1re Session, 41e Législature,
Volume 148, Numéro 174

Le jeudi 13 juin 2013
L’honorable Noël A. Kinsella, Président

La Fédération de soccer du Québec

L’interdiction du port du turban

L’honorable Mobina S. B. Jaffer : Honorables sénateurs, je désapprouve la décision qu’a prise la Fédération de soccer du Québec d’interdire aux joueurs sikhs de porter le turban. Je suis tout à fait de l’avis du chef libéral Justin Trudeau, qui a déclaré ceci :

Un turban ne devrait empêcher aucun enfant de jouer au soccer. L’ACS a raison de suspendre la FSQ.

Honorables sénateurs, le turban fait partie intégrante de la foi sikhe. C’est considéré comme un symbole de la foi. Tant les hommes que les femmes se couvrent la tête. Ce n’est pas un aspect facultatif du code vestimentaire des sikhs. Selon les conventions et le code de conduite des sikhs, les hommes sont obligés de porter le turban, qui représente la spiritualité.

Bien des sociétés considèrent qu’il est important que les femmes couvrent leur chevelure pour faire preuve de modestie et de respect. Dans la religion sikhe, les hommes autant que les femmes doivent se couvrir la tête pour faire preuve de modestie et témoigner du respect à Dieu. À bien des égards, le turban est un signe d’égalité entre les femmes et les hommes de la foi sikhe.

Honorables sénateurs, la liberté de religion est un droit fondamental en vertu de la Charte canadienne des droits et libertés. L’article 27 fait du maintien et de la valorisation du patrimoine multiculturel des Canadiens un droit constitutionnel.

Honorables sénateurs, je tiens à féliciter l’entraîneur Ihab Leheta et son équipe de Brossard, au Québec. L’entraîneur a déclaré ceci à la Gazette de Montréal :

« J’ai demandé [aux membres de l’équipe] de me dire ce qui était plus important [que le match]. […] Un joueur a répondu l’école et un autre, la famille. Puis, un troisième a dit : l’injustice. »

L’article de la Gazette se poursuit ainsi :

Même si aucun des 18 membres de l’équipe n’est sikh, Leheta a demandé aux joueurs, qui ont 14 ans et moins, de lui dire ce qu’ils feraient si un des leurs était exclu à cause d’un turban. […]
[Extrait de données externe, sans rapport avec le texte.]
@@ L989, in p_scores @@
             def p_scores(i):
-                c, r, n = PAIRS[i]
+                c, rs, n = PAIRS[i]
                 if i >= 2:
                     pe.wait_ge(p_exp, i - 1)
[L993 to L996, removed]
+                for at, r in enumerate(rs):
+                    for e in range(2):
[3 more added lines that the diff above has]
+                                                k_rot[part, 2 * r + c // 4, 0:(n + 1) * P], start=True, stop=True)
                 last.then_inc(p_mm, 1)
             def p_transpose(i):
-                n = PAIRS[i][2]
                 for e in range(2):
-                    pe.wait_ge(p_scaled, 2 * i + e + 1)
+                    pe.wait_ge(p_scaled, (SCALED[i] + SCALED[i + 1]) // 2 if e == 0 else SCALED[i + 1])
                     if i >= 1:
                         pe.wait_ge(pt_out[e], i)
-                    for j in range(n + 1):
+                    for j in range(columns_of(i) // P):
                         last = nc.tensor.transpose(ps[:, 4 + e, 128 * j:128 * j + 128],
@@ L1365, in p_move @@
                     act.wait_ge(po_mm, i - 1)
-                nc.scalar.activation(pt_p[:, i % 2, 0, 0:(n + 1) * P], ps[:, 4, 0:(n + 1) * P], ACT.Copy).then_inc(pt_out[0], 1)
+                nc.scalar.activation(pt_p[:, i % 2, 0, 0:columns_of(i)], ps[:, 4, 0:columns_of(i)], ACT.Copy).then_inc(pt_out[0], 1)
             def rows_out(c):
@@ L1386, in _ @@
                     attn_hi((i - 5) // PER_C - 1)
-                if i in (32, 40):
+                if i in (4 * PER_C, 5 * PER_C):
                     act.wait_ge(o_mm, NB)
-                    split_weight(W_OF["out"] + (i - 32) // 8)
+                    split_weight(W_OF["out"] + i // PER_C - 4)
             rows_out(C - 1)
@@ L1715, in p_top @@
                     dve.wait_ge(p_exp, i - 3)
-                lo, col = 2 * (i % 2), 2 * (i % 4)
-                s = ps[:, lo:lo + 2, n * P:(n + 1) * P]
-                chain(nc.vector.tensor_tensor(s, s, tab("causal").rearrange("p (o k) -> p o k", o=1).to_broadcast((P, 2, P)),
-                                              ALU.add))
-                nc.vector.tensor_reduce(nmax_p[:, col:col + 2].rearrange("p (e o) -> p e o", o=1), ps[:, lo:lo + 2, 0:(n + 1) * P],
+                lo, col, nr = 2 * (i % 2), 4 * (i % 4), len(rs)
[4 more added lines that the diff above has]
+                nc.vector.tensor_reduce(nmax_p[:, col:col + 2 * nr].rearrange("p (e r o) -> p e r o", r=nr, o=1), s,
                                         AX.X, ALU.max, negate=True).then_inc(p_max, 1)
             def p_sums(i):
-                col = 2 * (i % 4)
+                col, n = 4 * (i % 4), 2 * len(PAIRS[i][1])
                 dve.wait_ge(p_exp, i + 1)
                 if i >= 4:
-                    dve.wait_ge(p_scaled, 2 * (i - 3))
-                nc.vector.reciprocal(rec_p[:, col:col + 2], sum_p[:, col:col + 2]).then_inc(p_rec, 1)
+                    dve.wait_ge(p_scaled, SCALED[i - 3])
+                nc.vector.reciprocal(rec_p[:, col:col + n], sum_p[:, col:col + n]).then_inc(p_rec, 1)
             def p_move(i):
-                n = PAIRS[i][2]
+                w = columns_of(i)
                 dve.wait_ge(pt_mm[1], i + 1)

Avec l’appui enthousiaste de ses joueurs et de leurs parents, l’entraîneur s’est rendu au temps sikh de LaSalle le lendemain matin, et a emprunté 20 foulards orange que les garçons ont portés en guise de turbans lors de leur match important le jour même, à Brossard […]

« J’étais très fier d’eux, a dit Leheta. [Ils ont compris] qu’aujourd’hui, ce sont les sikhs [qui se voient interdire de jouer] et que, demain, ce sera quelqu’un d’autre. »

Honorables sénateurs, entretemps, Aneel Samra, un joueur sikh de 18 ans ne peut pas jouer au soccer à cause de la décision de la Fédération de soccer du Québec.

Il y a quarante ans, lorsque j’ai entrepris ma carrière d’avocate, je me suis battue aux côtés de beaucoup d’autres personnes pour garantir les droits des minorités religieuses au Canada. Le combat continue aujourd’hui, honorables sénateurs. Porter le turban n’est pas facultatif pour les sikhs. Cet accessoire leur est obligatoire pour exprimer leur foi et leur appartenance. Pour Aneel Samra et les autres hommes et garçons sikhs, le turban est indissociable de leur identité.

J’espère que les sénateurs se joindront à moi pour demander à la Fédération de soccer du Québec de renoncer à interdire le turban et de permettre à tous les Québécois de pratiquer ce sport vraiment universel.